Why the Public Data Explorer?
Following on the heels of efforts in the US and UK to get public data online and mined in an infinite variation of ways, Google Labs has now launched the Public Data Explorer. According to Google, this project "makes large datasets easy to explore, visualize and communicate."
As far as brand new ideas and technologies go, this one's a bit of an also-ran (and is built on tech that Google acquired in 2007). Everyone and their brother is going after the issue of making sense out of massive public datasets right now. Why now? Because we finally have two critical pieces of the puzzle:
- The raw computing power to handle extremely large public datasets
- The in-development protocols for the semantic web, which make it possible to break these datasets down into context that computers can make sense of
So No Big Deal?
Well, don't be so fast to judge. The issue of visualizing and exploring large public datasets is a young field with plenty of room for advancements. A lot of the charts today's tools generate are complex and incomprehensible to the average person, though they're exciting as far as the bleeding edge of technology.
There's plenty of room to innovate in this space, and in ways no one has thought of yet. So an organization with the size and collective mind-power of Google has a shot at making leaps that could amaze us all. Or not. It's all in the implementation.
Exploring the Explorer
Right now, you can go to the Google Public Data Explorer page and choose one of about a dozen datasets that Google's currently using for this project (they're looking for more, go here to suggest additional public datasets). Click on the data that you want to explore and you'll go to the default visualization for that data:
The Google Public Data Explorer's view on the World Bank's data on World Development Indicators.
In the case of the World Bank's data on World Development Indicators, I'll narrow the countries down to compare information from Australia, Belgium, Canada and Hungary by clicking the appropriate country boxes on the left. Then I might change the Y axis to show the percentage of the total number of births in those countries attended by skilled health staff on a linear scale, and leave the X axis to show the life expectancy at birth.
The Google Public Data Explorer's view focusing on births attended by skilled health staff.

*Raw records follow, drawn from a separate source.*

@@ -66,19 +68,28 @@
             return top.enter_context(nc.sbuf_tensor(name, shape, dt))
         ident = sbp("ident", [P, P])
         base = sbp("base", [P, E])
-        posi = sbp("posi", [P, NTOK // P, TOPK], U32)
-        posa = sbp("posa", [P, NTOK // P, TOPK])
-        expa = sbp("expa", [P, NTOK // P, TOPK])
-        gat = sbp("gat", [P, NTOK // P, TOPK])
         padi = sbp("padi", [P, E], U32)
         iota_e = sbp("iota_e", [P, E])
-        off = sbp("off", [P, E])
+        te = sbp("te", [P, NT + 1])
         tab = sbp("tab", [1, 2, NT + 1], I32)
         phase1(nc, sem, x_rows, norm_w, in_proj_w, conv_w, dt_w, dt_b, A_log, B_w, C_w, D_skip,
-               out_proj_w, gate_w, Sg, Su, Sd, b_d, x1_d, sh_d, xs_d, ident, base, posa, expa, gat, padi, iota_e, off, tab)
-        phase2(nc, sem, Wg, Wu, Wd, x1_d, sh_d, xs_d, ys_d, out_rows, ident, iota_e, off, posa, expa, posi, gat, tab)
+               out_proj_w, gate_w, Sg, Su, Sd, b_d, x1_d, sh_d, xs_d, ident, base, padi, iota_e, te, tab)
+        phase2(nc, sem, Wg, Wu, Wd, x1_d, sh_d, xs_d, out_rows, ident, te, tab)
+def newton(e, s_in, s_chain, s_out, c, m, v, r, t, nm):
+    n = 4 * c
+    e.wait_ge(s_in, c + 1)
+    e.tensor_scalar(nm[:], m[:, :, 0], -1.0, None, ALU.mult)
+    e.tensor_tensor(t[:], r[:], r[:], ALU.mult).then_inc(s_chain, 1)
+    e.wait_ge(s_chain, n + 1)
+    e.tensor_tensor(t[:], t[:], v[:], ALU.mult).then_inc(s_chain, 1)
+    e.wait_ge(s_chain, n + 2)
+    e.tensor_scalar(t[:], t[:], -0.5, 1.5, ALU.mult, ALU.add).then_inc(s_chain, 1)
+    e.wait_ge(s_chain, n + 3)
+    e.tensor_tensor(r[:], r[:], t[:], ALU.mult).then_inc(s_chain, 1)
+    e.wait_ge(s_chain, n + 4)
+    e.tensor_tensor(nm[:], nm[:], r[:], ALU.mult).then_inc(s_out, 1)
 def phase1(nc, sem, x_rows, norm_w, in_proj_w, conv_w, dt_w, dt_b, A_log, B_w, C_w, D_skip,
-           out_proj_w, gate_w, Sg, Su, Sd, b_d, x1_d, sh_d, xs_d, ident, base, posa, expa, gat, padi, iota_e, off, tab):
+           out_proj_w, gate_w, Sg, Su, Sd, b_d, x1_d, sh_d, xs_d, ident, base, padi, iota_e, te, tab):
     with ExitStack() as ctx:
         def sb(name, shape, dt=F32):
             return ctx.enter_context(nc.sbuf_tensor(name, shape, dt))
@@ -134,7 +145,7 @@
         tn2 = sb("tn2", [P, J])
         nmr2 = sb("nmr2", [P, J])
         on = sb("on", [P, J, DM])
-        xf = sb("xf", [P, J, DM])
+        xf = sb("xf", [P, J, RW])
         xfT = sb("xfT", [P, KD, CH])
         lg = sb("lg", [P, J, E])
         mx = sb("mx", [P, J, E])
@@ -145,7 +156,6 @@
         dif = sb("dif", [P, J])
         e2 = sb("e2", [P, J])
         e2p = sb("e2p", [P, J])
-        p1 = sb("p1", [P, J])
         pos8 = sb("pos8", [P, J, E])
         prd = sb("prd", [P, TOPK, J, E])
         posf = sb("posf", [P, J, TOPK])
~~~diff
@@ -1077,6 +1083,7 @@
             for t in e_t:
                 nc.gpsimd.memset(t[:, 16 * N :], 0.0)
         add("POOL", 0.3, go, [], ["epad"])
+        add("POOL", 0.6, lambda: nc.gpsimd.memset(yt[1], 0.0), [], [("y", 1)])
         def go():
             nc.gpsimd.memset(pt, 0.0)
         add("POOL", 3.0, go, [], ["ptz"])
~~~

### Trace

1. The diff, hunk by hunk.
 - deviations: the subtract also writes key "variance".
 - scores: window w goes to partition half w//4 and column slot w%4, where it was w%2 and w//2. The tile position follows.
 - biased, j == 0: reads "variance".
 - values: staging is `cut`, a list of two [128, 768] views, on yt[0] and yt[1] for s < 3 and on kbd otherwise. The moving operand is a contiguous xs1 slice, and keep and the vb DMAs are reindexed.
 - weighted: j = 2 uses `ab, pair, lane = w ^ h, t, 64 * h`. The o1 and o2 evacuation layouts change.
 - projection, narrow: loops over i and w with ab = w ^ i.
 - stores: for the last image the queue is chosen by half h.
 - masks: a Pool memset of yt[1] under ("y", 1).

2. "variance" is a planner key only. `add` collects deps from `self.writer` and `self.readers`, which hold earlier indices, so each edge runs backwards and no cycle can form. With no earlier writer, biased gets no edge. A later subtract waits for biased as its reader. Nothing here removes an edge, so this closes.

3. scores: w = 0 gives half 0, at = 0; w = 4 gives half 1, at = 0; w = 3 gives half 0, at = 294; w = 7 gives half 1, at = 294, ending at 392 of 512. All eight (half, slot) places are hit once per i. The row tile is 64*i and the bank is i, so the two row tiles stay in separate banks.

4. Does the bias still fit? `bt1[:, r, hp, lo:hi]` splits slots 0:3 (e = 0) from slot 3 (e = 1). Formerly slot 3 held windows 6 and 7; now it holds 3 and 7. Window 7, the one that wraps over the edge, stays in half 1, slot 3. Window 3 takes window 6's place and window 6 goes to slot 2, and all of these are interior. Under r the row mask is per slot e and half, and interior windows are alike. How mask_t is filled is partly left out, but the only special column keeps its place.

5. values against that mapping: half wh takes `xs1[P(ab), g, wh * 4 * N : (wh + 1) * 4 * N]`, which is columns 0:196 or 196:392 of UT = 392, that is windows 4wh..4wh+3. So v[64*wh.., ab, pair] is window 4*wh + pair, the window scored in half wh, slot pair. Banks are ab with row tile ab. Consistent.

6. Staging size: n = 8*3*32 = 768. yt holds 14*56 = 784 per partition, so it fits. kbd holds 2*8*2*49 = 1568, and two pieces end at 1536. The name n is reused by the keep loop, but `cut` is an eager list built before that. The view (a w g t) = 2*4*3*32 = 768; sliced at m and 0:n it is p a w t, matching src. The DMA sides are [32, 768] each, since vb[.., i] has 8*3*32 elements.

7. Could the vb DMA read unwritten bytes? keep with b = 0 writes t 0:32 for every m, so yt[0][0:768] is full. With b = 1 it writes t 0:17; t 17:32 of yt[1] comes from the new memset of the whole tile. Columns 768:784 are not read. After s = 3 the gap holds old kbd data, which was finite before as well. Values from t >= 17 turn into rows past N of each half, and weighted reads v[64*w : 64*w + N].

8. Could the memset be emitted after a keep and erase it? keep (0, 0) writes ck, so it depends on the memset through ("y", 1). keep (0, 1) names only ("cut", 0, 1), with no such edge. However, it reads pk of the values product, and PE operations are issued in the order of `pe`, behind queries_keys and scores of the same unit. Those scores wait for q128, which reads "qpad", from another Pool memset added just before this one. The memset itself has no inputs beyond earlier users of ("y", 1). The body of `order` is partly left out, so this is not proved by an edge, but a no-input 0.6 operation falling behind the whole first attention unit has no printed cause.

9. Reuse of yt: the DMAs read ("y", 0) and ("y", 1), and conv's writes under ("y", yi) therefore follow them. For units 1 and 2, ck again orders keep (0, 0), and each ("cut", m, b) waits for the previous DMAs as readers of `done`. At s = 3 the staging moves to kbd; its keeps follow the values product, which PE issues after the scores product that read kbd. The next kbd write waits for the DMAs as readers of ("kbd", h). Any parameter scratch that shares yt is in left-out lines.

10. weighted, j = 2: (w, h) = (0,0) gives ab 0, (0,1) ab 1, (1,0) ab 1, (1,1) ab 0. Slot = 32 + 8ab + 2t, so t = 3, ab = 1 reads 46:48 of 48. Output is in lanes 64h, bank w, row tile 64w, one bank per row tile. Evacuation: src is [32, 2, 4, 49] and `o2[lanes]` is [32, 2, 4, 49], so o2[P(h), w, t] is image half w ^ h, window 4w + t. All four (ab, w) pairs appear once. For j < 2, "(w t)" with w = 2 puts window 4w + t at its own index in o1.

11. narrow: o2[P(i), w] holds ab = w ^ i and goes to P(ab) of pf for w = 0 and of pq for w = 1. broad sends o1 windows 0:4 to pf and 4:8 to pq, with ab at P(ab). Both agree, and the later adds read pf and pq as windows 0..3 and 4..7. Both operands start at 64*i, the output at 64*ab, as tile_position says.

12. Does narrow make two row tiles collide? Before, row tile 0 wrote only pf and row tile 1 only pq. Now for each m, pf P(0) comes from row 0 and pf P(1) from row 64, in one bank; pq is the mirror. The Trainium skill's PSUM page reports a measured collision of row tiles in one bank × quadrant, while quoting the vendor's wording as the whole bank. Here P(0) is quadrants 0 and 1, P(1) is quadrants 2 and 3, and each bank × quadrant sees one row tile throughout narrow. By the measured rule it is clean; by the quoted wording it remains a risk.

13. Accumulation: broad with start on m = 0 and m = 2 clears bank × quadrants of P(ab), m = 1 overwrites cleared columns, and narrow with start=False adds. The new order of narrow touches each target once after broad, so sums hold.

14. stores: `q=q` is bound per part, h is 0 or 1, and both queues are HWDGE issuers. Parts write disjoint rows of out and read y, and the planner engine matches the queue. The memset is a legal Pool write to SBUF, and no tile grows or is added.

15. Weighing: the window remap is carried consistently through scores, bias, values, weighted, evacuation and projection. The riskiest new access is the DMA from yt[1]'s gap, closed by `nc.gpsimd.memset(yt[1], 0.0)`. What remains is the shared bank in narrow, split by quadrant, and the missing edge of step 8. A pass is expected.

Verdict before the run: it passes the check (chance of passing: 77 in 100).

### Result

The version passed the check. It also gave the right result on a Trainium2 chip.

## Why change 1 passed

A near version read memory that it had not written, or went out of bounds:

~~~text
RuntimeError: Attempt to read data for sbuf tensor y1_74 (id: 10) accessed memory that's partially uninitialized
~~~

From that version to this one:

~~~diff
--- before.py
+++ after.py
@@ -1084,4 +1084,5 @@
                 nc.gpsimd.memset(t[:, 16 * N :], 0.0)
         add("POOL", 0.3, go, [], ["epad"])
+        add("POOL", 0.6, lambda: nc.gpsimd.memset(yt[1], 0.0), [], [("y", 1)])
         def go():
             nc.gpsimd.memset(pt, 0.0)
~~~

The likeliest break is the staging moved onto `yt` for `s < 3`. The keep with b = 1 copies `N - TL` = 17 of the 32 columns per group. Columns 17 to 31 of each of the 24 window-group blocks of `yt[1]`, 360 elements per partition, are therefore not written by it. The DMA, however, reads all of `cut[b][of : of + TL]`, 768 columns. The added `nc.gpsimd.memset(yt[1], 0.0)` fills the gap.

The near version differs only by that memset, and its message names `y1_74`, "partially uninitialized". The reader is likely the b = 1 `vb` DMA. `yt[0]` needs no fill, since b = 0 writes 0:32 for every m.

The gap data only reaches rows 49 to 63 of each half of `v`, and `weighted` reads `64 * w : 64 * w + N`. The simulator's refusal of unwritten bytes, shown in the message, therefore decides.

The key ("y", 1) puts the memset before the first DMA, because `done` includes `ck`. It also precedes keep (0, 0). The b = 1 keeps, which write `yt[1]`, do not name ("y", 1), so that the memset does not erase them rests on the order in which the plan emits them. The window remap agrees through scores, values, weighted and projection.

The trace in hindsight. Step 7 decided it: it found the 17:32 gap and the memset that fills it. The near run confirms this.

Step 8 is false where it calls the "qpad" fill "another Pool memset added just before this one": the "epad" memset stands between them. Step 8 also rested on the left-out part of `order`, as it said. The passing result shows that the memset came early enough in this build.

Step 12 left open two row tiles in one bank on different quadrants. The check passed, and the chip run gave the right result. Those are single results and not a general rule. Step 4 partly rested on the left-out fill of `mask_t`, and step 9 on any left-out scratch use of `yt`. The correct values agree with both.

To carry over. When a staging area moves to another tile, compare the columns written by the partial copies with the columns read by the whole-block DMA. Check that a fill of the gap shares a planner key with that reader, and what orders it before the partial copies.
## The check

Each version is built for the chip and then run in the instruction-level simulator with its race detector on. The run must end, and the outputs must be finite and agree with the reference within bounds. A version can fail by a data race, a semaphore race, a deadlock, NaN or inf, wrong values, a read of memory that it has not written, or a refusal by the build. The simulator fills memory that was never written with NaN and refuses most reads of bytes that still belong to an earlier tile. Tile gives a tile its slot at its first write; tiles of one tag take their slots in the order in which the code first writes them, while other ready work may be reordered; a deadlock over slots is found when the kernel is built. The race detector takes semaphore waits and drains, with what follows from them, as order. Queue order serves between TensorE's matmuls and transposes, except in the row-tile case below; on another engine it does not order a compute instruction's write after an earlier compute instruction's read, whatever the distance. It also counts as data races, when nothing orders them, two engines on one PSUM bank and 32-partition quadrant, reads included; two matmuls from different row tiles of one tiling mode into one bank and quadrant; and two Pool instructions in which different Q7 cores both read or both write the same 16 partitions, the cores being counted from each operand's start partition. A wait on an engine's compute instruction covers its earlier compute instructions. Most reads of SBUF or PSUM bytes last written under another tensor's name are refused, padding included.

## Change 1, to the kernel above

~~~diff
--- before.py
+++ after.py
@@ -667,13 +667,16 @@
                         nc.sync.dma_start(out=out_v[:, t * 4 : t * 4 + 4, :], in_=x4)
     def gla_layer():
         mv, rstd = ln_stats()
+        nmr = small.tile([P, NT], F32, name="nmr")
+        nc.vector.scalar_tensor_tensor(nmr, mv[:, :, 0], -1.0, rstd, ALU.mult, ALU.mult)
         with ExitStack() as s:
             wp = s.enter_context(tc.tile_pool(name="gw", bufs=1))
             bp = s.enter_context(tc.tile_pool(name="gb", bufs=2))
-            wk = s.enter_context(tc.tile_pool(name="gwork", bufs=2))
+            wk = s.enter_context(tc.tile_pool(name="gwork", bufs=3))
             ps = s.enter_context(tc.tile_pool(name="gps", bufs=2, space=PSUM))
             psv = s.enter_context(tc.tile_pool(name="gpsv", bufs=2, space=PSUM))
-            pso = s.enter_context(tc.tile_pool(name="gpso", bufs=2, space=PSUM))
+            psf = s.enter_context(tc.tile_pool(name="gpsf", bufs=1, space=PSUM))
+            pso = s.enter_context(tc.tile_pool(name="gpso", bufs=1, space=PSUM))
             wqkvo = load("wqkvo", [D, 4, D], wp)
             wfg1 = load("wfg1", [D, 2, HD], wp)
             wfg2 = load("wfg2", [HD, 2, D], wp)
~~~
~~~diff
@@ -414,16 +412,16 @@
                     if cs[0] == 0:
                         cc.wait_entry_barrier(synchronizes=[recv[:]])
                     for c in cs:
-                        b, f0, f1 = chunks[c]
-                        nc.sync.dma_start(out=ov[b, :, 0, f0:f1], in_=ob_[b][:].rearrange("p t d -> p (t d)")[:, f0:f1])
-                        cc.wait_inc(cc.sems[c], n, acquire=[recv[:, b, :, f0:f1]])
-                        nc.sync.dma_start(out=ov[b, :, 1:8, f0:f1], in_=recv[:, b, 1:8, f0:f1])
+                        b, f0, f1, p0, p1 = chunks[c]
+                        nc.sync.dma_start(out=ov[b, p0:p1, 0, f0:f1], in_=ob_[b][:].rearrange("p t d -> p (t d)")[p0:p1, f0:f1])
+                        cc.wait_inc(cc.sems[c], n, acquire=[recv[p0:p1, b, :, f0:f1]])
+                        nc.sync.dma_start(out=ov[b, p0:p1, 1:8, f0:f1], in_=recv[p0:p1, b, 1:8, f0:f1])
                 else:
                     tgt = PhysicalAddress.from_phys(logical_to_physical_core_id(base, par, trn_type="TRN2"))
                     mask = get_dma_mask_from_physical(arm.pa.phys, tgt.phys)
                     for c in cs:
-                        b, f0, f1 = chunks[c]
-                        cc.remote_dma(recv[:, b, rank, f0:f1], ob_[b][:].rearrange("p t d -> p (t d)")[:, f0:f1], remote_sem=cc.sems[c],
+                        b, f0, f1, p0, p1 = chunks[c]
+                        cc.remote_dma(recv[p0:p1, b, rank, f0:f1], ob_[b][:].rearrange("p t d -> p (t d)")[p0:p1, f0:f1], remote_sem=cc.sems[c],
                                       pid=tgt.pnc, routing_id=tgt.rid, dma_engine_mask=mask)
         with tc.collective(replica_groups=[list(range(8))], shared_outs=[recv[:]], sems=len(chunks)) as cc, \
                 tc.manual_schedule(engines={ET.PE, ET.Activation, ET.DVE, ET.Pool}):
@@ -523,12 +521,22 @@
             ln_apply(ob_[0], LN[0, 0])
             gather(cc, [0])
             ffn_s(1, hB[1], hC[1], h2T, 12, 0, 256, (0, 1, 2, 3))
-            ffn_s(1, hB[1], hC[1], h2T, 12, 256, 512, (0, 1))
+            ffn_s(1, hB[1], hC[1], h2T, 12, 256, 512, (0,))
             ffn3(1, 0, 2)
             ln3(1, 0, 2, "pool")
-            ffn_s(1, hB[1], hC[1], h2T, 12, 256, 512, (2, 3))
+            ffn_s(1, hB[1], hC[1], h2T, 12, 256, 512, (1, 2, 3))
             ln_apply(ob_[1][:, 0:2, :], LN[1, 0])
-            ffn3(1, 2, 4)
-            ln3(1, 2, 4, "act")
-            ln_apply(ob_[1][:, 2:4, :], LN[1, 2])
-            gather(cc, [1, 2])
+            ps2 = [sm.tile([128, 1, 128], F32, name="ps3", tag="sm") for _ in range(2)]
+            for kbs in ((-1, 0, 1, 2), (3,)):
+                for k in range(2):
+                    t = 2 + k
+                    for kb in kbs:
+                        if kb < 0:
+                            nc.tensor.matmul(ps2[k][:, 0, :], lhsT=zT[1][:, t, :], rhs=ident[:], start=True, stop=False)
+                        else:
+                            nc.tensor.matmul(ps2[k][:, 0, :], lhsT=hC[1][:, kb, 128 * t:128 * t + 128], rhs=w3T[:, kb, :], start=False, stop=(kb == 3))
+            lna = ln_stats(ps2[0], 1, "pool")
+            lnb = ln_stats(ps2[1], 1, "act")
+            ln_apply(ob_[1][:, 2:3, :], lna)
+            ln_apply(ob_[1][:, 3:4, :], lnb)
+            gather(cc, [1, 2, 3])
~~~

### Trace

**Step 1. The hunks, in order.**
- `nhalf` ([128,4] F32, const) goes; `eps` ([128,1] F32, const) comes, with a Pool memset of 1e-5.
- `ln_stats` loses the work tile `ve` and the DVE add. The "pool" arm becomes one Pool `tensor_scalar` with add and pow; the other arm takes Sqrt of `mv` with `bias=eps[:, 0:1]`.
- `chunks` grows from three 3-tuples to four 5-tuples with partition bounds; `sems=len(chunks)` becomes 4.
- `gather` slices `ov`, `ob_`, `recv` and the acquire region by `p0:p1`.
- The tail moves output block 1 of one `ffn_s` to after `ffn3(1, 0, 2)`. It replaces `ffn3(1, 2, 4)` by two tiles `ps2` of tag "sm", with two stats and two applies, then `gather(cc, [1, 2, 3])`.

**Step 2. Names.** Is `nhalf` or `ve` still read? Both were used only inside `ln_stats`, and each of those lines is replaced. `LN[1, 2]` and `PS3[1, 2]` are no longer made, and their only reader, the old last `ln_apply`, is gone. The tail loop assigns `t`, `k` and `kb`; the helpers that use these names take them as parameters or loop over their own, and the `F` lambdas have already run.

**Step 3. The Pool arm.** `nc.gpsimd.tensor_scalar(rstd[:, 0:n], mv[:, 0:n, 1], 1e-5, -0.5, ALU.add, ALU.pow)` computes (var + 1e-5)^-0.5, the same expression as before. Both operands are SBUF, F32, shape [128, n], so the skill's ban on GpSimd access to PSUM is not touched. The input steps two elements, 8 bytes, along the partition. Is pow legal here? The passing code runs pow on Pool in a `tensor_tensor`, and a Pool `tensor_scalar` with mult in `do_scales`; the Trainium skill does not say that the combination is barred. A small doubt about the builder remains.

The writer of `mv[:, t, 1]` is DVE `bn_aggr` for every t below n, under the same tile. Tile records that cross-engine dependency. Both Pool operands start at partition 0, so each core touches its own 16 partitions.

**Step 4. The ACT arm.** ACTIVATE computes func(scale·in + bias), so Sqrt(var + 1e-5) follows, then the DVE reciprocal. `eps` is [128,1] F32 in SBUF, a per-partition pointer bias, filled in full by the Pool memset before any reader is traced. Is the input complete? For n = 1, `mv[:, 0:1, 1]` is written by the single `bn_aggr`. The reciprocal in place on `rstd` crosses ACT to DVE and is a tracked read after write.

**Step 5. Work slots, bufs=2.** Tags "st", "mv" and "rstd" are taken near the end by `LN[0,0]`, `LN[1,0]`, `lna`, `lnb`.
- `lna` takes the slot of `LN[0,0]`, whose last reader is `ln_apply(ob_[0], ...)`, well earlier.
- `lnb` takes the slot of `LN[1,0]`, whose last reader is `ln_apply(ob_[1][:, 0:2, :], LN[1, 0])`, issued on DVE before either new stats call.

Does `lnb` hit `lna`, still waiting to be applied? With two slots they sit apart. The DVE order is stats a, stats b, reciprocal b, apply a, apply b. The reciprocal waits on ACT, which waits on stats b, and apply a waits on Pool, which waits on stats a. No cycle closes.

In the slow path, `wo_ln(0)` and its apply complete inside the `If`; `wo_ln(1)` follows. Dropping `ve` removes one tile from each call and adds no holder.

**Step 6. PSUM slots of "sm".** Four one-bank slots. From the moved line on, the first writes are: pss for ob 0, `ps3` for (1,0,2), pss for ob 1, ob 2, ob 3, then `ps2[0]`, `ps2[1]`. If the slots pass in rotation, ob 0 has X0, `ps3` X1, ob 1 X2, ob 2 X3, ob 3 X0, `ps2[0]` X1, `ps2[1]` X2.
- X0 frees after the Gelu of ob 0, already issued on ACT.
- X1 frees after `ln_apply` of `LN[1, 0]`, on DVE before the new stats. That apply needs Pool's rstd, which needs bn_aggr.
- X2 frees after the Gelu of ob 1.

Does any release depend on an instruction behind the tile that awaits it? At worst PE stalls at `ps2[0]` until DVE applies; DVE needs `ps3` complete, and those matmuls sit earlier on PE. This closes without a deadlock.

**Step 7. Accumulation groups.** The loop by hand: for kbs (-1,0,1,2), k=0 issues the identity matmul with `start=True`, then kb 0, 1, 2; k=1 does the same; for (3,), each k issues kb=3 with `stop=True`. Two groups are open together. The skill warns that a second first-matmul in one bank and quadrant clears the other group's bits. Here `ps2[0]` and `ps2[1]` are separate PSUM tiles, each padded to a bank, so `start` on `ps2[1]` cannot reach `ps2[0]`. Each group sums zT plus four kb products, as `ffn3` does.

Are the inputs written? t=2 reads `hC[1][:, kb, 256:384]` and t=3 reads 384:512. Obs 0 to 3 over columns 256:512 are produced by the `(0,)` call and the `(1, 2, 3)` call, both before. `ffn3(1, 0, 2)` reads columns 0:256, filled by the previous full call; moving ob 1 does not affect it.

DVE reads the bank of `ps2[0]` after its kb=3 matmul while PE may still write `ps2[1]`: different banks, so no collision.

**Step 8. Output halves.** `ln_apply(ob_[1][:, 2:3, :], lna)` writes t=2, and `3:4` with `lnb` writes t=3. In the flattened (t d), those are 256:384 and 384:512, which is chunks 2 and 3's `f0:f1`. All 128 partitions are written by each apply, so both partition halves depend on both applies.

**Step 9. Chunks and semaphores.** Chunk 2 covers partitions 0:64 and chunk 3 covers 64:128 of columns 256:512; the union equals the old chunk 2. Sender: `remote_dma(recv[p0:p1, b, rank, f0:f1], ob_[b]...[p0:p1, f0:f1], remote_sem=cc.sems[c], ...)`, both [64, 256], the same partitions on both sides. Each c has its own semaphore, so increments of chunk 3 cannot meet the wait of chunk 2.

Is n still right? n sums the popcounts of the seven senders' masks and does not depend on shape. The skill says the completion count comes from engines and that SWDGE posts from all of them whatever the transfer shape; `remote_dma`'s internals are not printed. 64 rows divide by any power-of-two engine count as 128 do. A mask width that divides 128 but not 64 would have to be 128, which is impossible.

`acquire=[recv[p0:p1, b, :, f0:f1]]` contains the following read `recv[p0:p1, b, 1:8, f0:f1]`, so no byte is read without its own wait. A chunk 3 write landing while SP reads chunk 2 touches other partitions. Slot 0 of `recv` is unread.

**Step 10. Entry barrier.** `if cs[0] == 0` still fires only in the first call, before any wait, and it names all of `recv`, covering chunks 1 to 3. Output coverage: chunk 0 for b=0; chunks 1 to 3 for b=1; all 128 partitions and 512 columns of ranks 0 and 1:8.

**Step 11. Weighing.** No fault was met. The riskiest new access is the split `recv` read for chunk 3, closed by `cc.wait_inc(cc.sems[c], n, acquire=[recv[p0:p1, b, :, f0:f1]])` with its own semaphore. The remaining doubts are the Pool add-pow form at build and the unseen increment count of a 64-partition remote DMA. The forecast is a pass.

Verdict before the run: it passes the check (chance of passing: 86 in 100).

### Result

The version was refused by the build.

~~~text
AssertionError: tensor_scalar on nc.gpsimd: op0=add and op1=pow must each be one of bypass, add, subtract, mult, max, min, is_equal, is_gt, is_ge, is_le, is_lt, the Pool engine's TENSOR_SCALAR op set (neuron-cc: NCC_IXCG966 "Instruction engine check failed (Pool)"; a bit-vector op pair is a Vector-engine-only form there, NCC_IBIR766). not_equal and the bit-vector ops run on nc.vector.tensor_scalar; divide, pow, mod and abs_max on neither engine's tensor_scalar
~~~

When I hit the play button, I can watch the life expectancies of my selected groups change from 1987 through 2006, and how they slowly rise (pushing right along the X axis) over the years. Clicking graph type indicators lets me choose what type of graph (scatter, line, etc) I'm dealing with. If I hover over a data point in the scatter graph it tells me what country it's associated with.
The really exciting moment will be when one of these projects produces graphs that are easily read at a glance without needing heavy interpretation. But given how young the field is at this point, people with the knowledge to interpret the results themselves can certainly get immediate benefit. It just doesn't matter yet which of the tools they really choose. No one's broken ahead of the pack so far.
What do you think? Am I getting too jaded? Or is the Google Public Data Explorer the best thing since sliced bread?